Computer Vision (CV)

In short

The field of AI that teaches machines to “see” — to understand and make decisions based on images, video, and other visual data.

Think of a quality inspector at a factory who stares at thousands of products sliding by on a conveyor belt, spotting tiny scratches or defects. Computer Vision is like cloning that inspector — except the clone never gets tired, never blinks, and can check a thousand items per second.

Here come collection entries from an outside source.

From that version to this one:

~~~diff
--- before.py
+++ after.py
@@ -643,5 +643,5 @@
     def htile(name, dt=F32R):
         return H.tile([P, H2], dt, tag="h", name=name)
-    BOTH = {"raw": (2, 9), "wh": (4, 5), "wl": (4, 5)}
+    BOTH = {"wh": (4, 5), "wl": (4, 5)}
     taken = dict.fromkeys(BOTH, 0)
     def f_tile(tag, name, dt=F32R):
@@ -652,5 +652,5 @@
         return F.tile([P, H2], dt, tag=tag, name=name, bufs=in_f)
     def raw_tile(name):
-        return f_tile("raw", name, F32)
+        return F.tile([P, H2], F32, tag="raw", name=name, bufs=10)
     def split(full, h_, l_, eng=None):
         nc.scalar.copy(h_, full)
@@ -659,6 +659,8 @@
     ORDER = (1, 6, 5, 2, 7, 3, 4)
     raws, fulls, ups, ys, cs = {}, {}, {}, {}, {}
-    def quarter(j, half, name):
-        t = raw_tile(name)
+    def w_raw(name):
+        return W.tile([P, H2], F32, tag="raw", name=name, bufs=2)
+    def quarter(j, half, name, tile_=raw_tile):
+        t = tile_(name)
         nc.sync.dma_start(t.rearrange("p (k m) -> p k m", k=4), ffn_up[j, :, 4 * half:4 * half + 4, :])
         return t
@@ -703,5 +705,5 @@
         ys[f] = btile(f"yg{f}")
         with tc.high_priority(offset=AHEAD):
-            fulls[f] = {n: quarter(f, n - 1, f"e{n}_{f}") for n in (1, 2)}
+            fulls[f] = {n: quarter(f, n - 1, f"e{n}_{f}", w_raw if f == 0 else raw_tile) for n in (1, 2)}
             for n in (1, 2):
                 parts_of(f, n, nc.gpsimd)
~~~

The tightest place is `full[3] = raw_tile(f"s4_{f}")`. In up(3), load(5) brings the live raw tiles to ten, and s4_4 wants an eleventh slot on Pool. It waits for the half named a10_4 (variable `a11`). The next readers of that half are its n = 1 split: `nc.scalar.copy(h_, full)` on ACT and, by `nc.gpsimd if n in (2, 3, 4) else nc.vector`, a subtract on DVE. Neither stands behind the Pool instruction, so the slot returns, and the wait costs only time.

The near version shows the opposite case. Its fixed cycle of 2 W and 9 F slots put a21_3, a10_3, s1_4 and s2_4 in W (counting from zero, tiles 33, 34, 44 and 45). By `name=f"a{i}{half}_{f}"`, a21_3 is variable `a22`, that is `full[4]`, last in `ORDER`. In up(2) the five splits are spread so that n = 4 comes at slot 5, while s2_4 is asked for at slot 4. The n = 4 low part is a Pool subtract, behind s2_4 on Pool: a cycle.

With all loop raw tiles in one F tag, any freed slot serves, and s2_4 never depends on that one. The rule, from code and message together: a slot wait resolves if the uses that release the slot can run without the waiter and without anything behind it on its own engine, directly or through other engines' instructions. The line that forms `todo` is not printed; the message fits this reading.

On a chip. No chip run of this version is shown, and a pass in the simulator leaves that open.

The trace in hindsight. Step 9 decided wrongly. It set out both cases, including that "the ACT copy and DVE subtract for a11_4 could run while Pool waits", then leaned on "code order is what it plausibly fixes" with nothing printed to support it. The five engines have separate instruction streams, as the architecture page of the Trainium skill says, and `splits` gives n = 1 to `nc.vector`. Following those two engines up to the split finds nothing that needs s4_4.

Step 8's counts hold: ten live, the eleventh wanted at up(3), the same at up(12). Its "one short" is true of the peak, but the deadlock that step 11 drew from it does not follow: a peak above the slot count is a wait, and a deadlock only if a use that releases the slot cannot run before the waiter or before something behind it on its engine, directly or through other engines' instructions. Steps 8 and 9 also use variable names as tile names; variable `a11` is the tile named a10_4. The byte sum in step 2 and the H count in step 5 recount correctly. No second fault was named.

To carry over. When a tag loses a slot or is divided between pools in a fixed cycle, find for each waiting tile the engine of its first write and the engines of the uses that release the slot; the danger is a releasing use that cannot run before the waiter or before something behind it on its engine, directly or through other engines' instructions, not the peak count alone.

Computer Vision is all about getting machines to extract useful information from visual stuff — photos, video feeds, medical scans, satellite images, you name it. When you unlock your phone with your face, that’s CV. When a Tesla detects a stop sign, that’s CV. When a radiologist’s software highlights a suspicious spot on a lung X-ray, that’s CV too.

For years, the go-to architecture for CV was the Convolutional Neural Network (CNN). CNNs work by scanning an image in small patches, detecting low-level features first (edges, textures) and building up to high-level ones (faces, objects). They were kind of the breakthrough that made CV actually useful — before CNNs, computer vision was pretty rough. The real-world applications are everywhere: self-driving cars use CV to detect lanes, pedestrians, and other vehicles in real time. Manufacturing plants use it for automated quality control, catching defects that a human eye would miss. In healthcare, Deep Learning-based CV models can detect cancers, retinal diseases, and fractures from medical images, sometimes more accurately than trained specialists. And facial recognition — love it or hate it — powers everything from airport security to unlocking your phone.

More recently, the field has shifted toward Vision Transformers (ViTs), which apply the same Transformer architecture that powers LLMs but for images. Instead of scanning in patches like a CNN, a Vision Transformer chops an image into a grid of patches and processes them kind of the same way a language model processes words. This turned out to work really well, especially for large-scale tasks.

The biggest shift right now is Multimodal models — systems that bridge vision and language. Models like GPT-4o, Gemini, and Claude can look at an image and answer questions about it, describe what’s happening, or even generate images from text descriptions. This blurs the line between CV and Natural Language Processing in a way that would have seemed like science fiction just a few years ago. You’re no longer building a separate “vision system” and a separate “language system” — it’s all one model that can see and talk.